Ein Gespräch zum Pop Up KOSMOKÖRPER der brasilianischen Choreographin Elisabete Finger

Die Theaterpädagogin und Lehrerin an der Potsdamer AWO-Grundschule, Chica Schmidt, begleitete als explore dance-Projektpartnerin mit ihrer Grundschulklasse den Entstehungsprozess des Pop Ups KOSMOKÖRPER. Im Interview erklärt sie, warum Projekte wie dieses Kindern neue kreative Frei- und Bewegungsräume ermöglichen – und wie spielerische Workshops, rhythmische Herzschlag-Bewegungen und das Zeichnen eigener Körperumrisse die jungen Teilnehmer*innen begeisterten.

Von Astrid Priebs-Tröger | 19. Dezember 2024

Wann war Ihre erste Begegnung mit explore dance? Wie sind Sie zur Partnerin von KOSMOKÖRPER geworden?

Wir hatten vorher schon Kontakt mit der fabrik Potsdam, hatten mehrere Pop Up-Stücke als Aufführungen bei uns in der Schule zu Gast und wurden deshalb als Projektpartner*in für KOSMOKÖRPER angefragt. Das war im Herbst 2023. Im Sommer 2024 war ich mit Schüler*innen der 1. und 2. Klasse zu einem Workshop in der fabrik. Der wurde super angenommen, die Kinder hatten Spaß. Vor allem bei den Bewegungen, die dort ausprobiert wurden und mit dem Malen auf Tapetenbahnen.

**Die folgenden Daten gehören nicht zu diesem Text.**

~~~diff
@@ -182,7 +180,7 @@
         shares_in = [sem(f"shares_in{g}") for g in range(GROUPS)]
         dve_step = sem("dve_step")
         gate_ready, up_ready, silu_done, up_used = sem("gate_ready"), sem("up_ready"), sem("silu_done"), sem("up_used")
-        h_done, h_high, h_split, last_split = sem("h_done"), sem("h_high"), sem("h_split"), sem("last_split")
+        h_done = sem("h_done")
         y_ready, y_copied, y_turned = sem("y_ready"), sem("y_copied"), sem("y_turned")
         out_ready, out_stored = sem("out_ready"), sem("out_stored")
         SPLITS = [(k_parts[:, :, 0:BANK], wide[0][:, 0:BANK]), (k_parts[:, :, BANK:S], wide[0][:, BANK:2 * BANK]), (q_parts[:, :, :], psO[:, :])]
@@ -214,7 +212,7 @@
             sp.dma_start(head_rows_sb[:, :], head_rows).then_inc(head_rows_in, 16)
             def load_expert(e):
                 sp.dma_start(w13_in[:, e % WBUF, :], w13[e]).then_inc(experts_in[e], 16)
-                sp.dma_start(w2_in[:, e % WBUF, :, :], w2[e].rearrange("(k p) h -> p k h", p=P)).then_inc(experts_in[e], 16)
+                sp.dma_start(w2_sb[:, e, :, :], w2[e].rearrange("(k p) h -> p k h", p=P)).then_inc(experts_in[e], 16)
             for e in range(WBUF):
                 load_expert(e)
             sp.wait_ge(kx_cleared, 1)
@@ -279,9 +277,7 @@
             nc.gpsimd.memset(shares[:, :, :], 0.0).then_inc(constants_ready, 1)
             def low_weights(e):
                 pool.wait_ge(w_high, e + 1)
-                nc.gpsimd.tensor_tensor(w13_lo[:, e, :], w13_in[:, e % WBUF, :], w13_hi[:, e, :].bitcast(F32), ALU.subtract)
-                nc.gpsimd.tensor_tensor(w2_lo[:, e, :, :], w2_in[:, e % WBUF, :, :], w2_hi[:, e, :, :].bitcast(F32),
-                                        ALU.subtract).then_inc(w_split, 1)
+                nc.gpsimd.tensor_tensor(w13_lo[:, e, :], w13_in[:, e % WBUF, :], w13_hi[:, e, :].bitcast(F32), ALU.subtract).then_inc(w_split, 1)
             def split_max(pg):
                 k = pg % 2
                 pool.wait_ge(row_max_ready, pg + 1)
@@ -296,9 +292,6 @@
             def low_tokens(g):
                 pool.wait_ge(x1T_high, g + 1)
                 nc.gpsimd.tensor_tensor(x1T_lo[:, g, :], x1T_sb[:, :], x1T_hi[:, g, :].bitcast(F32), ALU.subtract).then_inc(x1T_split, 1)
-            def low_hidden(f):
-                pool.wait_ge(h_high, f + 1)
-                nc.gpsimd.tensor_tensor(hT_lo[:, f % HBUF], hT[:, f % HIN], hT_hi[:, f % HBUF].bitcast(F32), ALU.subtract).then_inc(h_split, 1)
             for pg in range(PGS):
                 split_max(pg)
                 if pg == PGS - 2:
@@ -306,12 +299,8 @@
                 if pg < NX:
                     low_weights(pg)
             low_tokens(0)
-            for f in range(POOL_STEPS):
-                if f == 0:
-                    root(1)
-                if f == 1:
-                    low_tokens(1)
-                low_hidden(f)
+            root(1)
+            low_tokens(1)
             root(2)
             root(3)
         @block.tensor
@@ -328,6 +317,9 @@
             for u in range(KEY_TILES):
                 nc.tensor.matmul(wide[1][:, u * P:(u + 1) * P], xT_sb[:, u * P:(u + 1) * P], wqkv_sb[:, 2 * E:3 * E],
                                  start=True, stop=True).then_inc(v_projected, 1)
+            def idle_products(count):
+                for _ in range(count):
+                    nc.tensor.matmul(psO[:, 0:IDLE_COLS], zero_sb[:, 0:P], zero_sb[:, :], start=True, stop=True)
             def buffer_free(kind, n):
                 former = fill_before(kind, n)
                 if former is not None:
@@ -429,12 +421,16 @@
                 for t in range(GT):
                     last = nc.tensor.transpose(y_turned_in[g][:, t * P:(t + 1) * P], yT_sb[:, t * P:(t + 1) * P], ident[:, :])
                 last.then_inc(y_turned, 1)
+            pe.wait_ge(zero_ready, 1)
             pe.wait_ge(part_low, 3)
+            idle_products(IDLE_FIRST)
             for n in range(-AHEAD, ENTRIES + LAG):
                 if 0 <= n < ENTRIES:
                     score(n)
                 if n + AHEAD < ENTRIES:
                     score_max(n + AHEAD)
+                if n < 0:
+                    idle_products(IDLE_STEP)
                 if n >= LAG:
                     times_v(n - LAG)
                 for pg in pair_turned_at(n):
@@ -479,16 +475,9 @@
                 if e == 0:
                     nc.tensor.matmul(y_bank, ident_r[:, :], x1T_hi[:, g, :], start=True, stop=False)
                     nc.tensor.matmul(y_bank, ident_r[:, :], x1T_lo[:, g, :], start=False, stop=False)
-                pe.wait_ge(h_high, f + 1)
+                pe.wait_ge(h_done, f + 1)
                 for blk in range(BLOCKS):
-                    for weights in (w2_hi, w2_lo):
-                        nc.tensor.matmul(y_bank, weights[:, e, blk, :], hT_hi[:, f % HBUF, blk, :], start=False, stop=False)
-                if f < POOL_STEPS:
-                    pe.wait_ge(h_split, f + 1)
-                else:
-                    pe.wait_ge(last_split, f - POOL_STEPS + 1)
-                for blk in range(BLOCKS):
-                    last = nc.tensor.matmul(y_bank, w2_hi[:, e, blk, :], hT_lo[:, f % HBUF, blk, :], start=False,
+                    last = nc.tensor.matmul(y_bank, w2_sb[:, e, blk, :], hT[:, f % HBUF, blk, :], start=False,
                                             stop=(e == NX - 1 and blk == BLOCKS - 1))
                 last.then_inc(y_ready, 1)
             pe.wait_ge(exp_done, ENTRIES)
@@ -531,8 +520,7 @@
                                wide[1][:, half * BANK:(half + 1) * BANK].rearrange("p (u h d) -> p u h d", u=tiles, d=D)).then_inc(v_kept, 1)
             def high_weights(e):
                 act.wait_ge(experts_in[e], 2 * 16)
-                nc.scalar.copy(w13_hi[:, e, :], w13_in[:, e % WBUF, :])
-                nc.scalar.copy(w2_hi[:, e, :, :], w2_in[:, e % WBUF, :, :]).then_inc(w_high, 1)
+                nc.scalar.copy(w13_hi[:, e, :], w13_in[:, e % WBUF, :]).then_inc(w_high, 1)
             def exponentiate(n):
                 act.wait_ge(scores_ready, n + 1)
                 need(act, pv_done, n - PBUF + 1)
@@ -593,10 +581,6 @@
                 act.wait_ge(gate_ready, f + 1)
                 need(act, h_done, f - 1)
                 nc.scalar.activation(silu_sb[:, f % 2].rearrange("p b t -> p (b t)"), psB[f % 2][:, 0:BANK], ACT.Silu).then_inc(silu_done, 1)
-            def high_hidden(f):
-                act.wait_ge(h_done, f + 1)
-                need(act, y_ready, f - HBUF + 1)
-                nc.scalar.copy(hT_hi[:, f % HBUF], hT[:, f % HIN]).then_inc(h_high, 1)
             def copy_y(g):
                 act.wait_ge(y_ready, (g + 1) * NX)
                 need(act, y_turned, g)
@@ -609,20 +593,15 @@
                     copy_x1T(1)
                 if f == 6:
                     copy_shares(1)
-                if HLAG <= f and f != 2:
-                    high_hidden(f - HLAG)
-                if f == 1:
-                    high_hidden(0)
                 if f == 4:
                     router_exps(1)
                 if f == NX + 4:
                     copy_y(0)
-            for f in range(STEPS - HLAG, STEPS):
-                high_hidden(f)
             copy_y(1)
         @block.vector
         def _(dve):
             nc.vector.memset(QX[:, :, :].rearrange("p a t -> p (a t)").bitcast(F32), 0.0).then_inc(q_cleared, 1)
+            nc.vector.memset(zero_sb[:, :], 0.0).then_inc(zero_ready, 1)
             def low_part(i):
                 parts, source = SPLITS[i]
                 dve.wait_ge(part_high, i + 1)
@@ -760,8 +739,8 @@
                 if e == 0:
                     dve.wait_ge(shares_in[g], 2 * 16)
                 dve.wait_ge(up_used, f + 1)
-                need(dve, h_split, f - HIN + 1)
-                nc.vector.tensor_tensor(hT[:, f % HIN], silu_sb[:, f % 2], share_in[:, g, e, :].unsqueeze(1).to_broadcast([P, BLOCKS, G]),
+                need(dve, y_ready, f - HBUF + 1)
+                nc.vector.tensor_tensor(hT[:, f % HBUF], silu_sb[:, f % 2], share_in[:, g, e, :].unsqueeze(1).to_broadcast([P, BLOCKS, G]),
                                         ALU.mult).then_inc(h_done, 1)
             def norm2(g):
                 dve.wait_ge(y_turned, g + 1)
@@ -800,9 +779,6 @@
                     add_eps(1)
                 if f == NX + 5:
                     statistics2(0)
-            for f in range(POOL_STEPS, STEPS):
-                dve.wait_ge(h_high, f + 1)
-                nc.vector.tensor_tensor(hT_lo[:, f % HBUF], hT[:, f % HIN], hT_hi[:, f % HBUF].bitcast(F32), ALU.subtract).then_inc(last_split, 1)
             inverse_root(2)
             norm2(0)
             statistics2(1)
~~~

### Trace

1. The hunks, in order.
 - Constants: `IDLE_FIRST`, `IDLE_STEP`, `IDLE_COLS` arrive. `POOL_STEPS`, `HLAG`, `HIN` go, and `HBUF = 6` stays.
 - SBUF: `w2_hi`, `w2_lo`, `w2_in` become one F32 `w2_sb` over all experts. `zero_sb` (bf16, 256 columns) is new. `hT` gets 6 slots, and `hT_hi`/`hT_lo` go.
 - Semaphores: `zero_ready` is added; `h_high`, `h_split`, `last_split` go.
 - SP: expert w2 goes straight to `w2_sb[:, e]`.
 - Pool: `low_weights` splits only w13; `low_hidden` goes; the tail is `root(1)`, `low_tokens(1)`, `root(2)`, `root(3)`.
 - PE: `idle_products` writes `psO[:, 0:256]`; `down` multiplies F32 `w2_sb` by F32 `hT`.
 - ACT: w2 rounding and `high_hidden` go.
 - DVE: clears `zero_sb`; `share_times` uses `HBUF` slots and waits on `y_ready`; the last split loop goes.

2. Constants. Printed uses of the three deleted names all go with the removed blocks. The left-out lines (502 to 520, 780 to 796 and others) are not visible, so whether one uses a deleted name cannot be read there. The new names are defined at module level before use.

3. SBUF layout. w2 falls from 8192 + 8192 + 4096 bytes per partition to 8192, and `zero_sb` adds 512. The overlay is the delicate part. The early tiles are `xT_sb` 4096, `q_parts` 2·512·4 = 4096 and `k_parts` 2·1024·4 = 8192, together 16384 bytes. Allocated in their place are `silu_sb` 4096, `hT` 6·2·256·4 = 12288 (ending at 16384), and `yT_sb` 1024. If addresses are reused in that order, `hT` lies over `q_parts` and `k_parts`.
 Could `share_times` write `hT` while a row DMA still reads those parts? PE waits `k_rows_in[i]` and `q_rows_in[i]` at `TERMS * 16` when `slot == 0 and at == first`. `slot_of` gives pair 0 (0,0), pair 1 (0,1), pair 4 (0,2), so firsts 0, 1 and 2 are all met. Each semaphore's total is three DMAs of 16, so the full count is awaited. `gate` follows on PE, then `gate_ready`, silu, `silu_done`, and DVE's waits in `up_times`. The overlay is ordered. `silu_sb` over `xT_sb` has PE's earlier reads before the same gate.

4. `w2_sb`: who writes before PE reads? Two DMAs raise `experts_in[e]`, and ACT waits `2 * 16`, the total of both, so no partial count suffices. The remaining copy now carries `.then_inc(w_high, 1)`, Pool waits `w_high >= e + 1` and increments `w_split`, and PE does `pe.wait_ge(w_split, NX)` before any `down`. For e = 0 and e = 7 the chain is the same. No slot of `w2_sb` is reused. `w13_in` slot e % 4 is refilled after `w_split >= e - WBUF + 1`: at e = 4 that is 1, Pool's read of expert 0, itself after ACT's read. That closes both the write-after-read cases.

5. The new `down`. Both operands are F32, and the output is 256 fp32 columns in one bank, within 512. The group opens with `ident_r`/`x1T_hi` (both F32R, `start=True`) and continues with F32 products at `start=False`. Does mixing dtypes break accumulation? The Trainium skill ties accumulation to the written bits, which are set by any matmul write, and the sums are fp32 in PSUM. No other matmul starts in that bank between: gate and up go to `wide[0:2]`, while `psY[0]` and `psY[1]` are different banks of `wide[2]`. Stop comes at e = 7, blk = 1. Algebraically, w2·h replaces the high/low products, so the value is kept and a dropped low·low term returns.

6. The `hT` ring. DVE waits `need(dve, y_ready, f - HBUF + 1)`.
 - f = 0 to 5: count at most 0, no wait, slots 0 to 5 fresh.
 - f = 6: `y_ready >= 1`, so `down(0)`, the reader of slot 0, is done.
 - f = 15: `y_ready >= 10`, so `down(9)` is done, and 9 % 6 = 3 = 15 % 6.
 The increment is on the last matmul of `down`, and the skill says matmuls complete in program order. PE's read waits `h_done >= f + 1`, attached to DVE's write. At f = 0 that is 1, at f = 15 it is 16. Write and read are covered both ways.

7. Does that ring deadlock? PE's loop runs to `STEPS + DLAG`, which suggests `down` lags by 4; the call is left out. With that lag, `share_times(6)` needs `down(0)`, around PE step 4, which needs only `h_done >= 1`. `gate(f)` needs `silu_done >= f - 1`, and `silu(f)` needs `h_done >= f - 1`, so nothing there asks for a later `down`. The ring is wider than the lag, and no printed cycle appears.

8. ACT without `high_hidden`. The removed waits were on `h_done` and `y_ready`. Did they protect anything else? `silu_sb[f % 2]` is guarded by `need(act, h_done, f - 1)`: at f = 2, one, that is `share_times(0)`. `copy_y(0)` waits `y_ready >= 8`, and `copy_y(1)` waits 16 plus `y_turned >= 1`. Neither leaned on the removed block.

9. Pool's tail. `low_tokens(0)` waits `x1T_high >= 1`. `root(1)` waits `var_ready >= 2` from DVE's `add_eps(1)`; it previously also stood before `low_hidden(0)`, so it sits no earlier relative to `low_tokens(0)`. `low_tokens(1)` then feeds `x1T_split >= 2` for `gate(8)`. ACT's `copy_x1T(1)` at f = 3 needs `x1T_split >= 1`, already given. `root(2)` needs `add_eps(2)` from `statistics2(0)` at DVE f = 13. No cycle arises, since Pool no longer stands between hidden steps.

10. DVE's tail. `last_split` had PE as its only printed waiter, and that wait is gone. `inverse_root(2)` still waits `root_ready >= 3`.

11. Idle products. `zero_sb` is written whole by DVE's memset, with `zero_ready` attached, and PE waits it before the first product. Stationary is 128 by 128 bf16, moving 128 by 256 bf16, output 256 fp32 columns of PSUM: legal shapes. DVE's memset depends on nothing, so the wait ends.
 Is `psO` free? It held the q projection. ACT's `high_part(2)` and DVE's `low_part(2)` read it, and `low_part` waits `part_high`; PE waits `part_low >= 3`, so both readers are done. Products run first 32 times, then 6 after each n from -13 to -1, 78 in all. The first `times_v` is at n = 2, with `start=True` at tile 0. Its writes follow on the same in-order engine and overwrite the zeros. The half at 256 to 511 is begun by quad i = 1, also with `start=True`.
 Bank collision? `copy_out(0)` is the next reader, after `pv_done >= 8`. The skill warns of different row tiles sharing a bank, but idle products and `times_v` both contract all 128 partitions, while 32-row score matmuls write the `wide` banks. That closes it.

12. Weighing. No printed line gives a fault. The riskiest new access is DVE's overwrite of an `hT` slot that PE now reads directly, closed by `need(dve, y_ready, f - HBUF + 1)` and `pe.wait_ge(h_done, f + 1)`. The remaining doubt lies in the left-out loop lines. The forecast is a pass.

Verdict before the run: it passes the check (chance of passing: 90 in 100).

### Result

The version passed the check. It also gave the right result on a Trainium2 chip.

Kinder schauen einem Tanzstück zu

Es ging sehr viel um den Herzschlag – Düdüm Düdüm – das haben die Schüler*innen auch danach selbst aufgegriffen. Teilweise auch ihre Lernbegleiterin, das kann man ja auch super in einen Morgenkreis einbinden. Hauptsächlich ging‘s ums Herz und dann haben die Kinder auf Tapetenrollen ihre eigenen originalgroßen Umrisse gezeichnet. Ein Kind legte sich auf den Boden auf das Papier, das andere umrahmte seinen Körper mit dem Stift. Ihre eigenen Körperumrisse befüllten die Kinder dann und malten sie aus:  Welche Organe sind in euch? Was habt ihr heute gefrühstückt? Wo ist dein Herz? Das Stück befand sich ganz am Anfang und die Idee der Choreographin war, Einfälle der Kinder aufzugreifen und diese mit in die Stückentwicklung einzubeziehen. Dabei ging es vor allem um Bewegungsideen, aber auch darum zu sehen, wie die Kinder generell auf die Thematik reagieren.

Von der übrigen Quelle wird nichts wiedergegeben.